「日本の家は寒すぎる」問題
冬に暖かい家はカラダによろしい
観測史上もっとも暖かいと言われた昨秋でしたが、やはり寒波は到来。
自宅では寒さを感じずに過ごしたいものですね。
しかし家の寒さは、感じ方だけの問題ではありません。
医療関係者の間では、冬の室温が死亡原因に直結することが知られています。
研究報告によると、住宅内での循環器系疾患による死亡者数は寒い時期に急上昇、最少の夏場と比較すると2~2.5倍にも跳ね上がります(グラフ上)。

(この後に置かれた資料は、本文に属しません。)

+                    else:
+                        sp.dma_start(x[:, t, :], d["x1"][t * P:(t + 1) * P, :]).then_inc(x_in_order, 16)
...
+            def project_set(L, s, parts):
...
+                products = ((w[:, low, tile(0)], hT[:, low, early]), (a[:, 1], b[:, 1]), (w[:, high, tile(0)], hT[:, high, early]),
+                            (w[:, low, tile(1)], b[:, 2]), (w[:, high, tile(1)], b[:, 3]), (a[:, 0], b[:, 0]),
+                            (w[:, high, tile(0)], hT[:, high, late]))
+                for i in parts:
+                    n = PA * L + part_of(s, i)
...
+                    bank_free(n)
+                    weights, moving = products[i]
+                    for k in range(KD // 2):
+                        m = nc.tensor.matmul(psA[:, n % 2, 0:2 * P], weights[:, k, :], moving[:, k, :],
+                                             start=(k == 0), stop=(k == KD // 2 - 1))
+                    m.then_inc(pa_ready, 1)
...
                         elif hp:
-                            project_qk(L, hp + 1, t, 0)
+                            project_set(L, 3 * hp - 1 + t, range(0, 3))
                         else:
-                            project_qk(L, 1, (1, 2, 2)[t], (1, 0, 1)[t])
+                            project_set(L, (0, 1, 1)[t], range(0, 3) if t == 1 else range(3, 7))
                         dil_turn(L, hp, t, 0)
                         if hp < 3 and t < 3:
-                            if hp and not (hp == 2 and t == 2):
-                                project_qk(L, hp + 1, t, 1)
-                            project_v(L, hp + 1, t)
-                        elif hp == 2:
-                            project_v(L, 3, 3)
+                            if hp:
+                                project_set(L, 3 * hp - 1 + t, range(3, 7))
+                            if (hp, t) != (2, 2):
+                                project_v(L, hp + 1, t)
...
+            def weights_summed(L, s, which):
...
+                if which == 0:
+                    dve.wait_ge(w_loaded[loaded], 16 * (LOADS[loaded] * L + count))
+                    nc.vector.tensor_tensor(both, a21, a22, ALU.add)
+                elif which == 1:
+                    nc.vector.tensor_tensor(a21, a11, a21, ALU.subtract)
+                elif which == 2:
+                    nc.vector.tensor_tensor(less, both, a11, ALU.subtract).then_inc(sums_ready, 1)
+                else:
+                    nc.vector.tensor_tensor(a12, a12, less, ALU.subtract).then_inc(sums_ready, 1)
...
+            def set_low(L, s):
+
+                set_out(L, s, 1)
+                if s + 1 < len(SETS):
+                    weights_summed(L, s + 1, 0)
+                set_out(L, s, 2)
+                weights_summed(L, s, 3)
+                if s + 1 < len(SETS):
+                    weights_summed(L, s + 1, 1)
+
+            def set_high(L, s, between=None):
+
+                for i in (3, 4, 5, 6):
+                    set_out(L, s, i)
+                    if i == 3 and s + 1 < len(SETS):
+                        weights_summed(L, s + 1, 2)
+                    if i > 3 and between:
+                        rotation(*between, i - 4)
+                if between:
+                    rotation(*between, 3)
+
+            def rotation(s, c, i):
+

寒さは高血圧を招きやすく、高血圧は循環器系疾患の原因になりやすいからです。
出典:健康寿命を実現する住まいとコミュニティの創造(2009)
寒い家が多い原因は、低気密低断熱の住宅が多いから。
日本の住宅政策は長らく、住宅不足解消と景気対策を目的に、戸建住宅の量的な供給を推進してきました。
購入する側も、住宅には住み心地や快適性よりも、部屋数や広さなど外形的な充実を求めてきました。

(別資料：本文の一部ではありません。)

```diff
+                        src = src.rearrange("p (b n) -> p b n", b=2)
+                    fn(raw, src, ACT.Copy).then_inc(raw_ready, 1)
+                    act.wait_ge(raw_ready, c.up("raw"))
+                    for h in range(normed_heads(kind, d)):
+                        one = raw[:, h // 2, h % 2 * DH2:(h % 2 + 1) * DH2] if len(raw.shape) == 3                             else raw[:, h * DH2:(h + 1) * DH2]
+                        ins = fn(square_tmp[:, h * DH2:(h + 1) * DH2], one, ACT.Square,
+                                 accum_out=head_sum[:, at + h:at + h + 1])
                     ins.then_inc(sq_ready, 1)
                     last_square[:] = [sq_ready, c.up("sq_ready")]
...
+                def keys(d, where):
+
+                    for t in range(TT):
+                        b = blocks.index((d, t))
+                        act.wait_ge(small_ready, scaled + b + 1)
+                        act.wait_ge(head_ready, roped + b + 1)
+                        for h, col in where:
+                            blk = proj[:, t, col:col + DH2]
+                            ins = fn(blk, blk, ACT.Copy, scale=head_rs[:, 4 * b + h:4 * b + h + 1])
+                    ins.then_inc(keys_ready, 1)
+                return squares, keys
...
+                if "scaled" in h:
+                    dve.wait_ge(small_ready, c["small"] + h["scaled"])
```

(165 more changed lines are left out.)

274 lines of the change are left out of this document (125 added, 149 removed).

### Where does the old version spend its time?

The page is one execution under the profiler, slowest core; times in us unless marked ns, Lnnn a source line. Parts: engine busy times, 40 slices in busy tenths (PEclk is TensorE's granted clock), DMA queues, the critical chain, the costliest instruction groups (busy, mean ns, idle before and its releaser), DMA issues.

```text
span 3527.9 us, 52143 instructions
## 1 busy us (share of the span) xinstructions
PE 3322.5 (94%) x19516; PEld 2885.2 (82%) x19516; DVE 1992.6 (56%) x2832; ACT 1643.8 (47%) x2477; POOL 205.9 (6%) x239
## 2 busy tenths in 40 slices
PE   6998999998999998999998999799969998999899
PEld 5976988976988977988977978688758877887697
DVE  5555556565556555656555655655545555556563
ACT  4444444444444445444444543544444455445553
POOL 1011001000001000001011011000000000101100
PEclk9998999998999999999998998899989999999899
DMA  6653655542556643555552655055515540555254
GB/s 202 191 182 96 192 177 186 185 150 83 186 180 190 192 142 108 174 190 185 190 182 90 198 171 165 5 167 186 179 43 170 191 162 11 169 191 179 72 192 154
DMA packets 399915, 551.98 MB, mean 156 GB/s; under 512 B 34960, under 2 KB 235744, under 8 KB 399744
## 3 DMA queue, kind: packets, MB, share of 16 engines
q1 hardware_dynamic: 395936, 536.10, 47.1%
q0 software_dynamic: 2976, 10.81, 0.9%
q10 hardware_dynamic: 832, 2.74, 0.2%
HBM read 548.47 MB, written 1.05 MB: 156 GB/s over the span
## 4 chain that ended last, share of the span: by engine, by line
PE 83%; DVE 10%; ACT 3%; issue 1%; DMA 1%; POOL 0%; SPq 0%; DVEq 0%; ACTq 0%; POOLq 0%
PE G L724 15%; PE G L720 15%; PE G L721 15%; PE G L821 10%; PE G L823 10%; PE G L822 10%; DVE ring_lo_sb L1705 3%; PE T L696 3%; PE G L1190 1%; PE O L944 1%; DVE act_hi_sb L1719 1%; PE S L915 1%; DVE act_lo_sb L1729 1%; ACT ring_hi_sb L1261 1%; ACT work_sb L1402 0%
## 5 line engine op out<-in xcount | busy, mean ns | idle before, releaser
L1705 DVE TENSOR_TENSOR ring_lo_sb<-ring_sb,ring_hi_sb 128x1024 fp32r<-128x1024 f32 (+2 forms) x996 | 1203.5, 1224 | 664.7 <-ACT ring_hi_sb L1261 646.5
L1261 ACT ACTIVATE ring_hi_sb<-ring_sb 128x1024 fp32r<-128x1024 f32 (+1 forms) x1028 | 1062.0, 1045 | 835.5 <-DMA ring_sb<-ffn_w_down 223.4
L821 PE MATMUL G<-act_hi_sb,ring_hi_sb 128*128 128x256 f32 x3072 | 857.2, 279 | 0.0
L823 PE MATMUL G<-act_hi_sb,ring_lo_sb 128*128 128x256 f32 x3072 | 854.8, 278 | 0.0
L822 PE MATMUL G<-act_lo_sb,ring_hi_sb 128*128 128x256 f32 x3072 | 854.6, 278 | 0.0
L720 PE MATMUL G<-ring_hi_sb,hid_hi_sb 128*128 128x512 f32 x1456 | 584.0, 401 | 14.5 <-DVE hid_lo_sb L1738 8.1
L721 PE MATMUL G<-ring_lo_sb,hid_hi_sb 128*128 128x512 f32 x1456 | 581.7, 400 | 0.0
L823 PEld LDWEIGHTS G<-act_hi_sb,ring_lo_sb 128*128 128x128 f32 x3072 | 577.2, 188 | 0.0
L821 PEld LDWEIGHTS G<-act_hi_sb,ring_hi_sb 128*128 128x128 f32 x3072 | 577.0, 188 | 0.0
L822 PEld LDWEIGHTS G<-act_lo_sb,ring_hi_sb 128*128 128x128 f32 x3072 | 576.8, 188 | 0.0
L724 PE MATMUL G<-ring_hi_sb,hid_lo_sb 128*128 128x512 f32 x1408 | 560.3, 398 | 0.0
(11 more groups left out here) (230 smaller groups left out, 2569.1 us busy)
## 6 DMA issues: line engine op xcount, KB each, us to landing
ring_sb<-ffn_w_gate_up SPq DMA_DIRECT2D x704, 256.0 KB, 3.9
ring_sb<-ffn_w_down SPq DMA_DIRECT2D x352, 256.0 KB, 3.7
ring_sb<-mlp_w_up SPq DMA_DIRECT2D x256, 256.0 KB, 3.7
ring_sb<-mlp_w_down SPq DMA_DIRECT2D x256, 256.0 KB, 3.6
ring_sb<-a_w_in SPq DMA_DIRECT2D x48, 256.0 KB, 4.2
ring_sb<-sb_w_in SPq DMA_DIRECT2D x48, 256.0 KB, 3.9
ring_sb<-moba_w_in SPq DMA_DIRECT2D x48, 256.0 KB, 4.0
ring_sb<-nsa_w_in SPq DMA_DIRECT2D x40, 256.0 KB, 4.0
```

また「冬は寒くて当然」との思い込みや、「我慢は美徳」といった価値観も根強く、冬に暖かくない家の量産が続いてきたのです。
一方で北海道など冬の寒さが厳しい地域では、断熱住宅が普及(グラフ上)。
現在では住宅の断熱化が進んだ寒い地域の方が、暖かい地域と比べて冬の死亡増加率が低い結果になりました。
冬暖かい家はカラダにイイ、のです。
資料:スマートウェルネス等推進事業:国土交通省
冬暖かい家=省エネ住宅の作り方
ではどうしたら冬にも暖かい家になるでしょうか?
ポイントは3点、
①壁、床、屋根から室内の暖かさを逃がさない断熱
②窓や玄関扉などの開口部から隙間風を入れない気密
③室内温度を下げない熱交換型の換気
効果的に太陽光を取り込むことができれば、真冬でも少ないエネルギー消費で暖かく過ごせる「省エネ住宅」が完成します。
冬暖かくて気持ちイイ=カラダにイイ。
省エネだからローコスト=家計に優しい。
いいことづくめの省エネ住宅ですが、低くないハードルがあります。
ハイレベルを目指すなら、どれか一つではなく全てを同時に満たすこと。
つまり、断熱・気密・換気扇工事が必要です。
設計段階からの高気密高断熱化が必須になり、新築が圧倒的に有利です。
健康問題であり、環境問題であり
ところで、最近のニュースで東京都が住宅新築時の太陽光発電義務化を決定したとお聞きになった方も多いのでは。
冬暖かい家と太陽光発電の義務化、どう関係するの?
とお感じになっても不思議ではありません。
しかしこの二つはもはや、切り離すことができないこんな関係です。
持続可能な地球環境の保全
→地球温暖化の進行を食い止める温室効果ガス削減
→化石エネルギーの消費削減
→産業・交通・流通・家庭での省エネ・創エネ
→高気密高断熱の家、創エネできる家
→太陽光発電義務化
実は太陽光発電義務化の前提には住宅の高気密高断熱化があり、高気密高断熱の家=冬暖かい家、なのです。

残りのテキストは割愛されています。